Seth sued Baker, Tidewater, and Falcon under the Jones Act, the Longshore and Harbor Workers Compensation Act ("LHWCA"), and general maritime law. A jury trial was held in July 2001, concluding in a verdict finding Seth to be a Jones Act seaman and awarding him damage. The jury apportioned fault among the defendants, assigning each a percentage. On appeal, this court reversed the jury's finding and held Seth to be a longshoreman, set aside liability and damage findings, and remanded the case to the district court for further proceedings under the LHWCA. Becker v. Tidewater, Inc., 335 F.3d 376 (5th Cir.2003) ("Becker I").

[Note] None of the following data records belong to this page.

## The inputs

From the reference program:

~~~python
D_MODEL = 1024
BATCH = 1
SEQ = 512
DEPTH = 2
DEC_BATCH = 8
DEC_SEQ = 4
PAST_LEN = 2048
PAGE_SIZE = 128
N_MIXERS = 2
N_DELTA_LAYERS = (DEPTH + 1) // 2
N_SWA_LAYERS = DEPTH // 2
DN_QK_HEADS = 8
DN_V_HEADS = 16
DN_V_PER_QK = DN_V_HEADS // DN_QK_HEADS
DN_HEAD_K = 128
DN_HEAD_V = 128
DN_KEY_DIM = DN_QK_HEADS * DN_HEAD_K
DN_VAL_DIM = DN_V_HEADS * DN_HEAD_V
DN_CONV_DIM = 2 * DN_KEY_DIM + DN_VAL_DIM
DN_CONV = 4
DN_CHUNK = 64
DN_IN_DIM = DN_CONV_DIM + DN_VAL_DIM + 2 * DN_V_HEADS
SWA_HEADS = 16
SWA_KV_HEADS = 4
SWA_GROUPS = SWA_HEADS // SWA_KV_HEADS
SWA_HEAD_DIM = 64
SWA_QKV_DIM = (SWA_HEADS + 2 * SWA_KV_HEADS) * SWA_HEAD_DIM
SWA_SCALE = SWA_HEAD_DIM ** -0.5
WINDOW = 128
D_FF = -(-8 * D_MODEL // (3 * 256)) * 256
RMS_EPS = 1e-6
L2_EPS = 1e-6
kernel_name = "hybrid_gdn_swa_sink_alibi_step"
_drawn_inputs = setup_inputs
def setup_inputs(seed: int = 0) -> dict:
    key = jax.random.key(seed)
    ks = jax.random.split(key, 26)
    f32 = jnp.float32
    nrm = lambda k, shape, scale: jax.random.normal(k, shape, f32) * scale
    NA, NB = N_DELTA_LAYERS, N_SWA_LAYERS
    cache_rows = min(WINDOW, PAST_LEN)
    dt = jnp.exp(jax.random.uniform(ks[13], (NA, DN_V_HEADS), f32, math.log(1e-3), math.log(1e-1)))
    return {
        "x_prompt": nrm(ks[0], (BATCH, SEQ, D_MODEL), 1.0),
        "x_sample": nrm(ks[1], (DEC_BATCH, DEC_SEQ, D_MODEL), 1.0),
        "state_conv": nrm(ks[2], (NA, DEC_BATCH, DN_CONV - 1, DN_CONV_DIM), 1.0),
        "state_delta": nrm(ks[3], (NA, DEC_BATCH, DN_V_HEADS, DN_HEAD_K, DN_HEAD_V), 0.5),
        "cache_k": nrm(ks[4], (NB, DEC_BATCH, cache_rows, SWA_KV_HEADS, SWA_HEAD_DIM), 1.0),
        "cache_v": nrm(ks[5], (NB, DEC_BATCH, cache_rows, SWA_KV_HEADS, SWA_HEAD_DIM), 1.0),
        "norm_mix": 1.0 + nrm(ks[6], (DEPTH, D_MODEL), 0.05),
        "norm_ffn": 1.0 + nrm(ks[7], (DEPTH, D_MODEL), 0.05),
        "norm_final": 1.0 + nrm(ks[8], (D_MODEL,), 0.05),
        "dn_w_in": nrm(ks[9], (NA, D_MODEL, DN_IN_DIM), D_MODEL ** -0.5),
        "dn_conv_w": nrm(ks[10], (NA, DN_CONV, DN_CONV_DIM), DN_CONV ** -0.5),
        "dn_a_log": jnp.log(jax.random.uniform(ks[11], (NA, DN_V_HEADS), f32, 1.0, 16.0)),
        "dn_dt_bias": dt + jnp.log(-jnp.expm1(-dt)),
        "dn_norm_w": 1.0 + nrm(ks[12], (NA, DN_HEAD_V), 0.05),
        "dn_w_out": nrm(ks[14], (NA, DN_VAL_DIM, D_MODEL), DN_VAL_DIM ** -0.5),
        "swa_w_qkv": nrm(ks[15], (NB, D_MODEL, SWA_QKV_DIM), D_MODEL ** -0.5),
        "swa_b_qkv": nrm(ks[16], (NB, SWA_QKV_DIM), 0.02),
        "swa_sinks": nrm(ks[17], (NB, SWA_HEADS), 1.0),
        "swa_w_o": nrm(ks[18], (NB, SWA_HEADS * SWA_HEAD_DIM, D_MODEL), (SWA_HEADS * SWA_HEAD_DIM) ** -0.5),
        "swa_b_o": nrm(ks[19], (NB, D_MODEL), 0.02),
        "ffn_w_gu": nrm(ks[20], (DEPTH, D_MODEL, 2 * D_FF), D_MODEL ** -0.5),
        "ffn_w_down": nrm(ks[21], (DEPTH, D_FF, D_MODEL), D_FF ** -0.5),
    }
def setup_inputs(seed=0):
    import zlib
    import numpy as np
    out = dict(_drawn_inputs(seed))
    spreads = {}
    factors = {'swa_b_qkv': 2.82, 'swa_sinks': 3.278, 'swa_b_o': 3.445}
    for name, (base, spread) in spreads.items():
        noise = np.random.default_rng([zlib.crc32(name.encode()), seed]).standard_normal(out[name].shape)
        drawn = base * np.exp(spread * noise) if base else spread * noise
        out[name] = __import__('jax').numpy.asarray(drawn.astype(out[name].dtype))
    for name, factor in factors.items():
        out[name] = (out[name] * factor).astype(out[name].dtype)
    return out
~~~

On remand, the district court granted Seth leave to amend his complaint to request a bench trial for his remaining claims under Federal Rule of Civil Procedure

581 F.3d 263

9(h). Baker filed an interlocutory appeal challenging the district court's decision to hold a bench trial rather than a jury trial, which was accepted by this court. On appeal, the district court's ruling was affirmed, and the case was remanded a second time for a bench trial. Becker v. Tidewater, Inc., 405 F.3d 257 (5th Cir.2005) ("Becker II").

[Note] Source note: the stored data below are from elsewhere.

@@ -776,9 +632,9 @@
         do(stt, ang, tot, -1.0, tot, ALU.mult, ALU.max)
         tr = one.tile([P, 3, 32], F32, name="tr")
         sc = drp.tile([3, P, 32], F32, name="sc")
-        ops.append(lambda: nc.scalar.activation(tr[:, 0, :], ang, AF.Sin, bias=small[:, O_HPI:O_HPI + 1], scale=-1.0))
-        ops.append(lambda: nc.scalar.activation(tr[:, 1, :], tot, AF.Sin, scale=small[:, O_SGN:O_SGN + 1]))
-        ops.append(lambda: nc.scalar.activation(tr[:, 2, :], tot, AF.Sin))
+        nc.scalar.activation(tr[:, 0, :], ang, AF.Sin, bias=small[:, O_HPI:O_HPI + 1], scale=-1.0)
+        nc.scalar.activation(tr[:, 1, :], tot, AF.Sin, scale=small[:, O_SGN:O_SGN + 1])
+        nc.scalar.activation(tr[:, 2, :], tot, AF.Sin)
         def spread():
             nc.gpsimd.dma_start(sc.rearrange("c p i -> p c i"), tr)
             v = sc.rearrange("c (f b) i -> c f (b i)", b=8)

A limited second trial was held by the district court as an admiralty action, without a jury, pursuant to Federal Rule of Civil Procedure 9(h). Before the trial on remand, Baker and Seth entered into a Mary Carter agreement.3 Baker gave Seth $23.5 million dollars in exchange for an agreement to share any net recovery he may have against Tidewater on the basis of 75% to Baker and 25% to Seth. The district court denied all of Baker's motions for summary judgment that attempted to invalidate the reciprocal indemnity agreement. The court ultimately awarded Seth almost $37 million damages against Baker and Tidewater under the LHWCA. The court held that Baker, as time-charterer of the boat, was 55% liable for Seth's injuries and Tidewater, as owner of the boat, was 45% liable. Falcon was held free from fault and liability. The court held that under the reciprocal indemnity agreement in the contract between Baker and Tidewater, Baker was obligated to fully indemnify Tidewater for any liability for Seth's injuries. Baker and Seth timely appealed the judgment of the district court.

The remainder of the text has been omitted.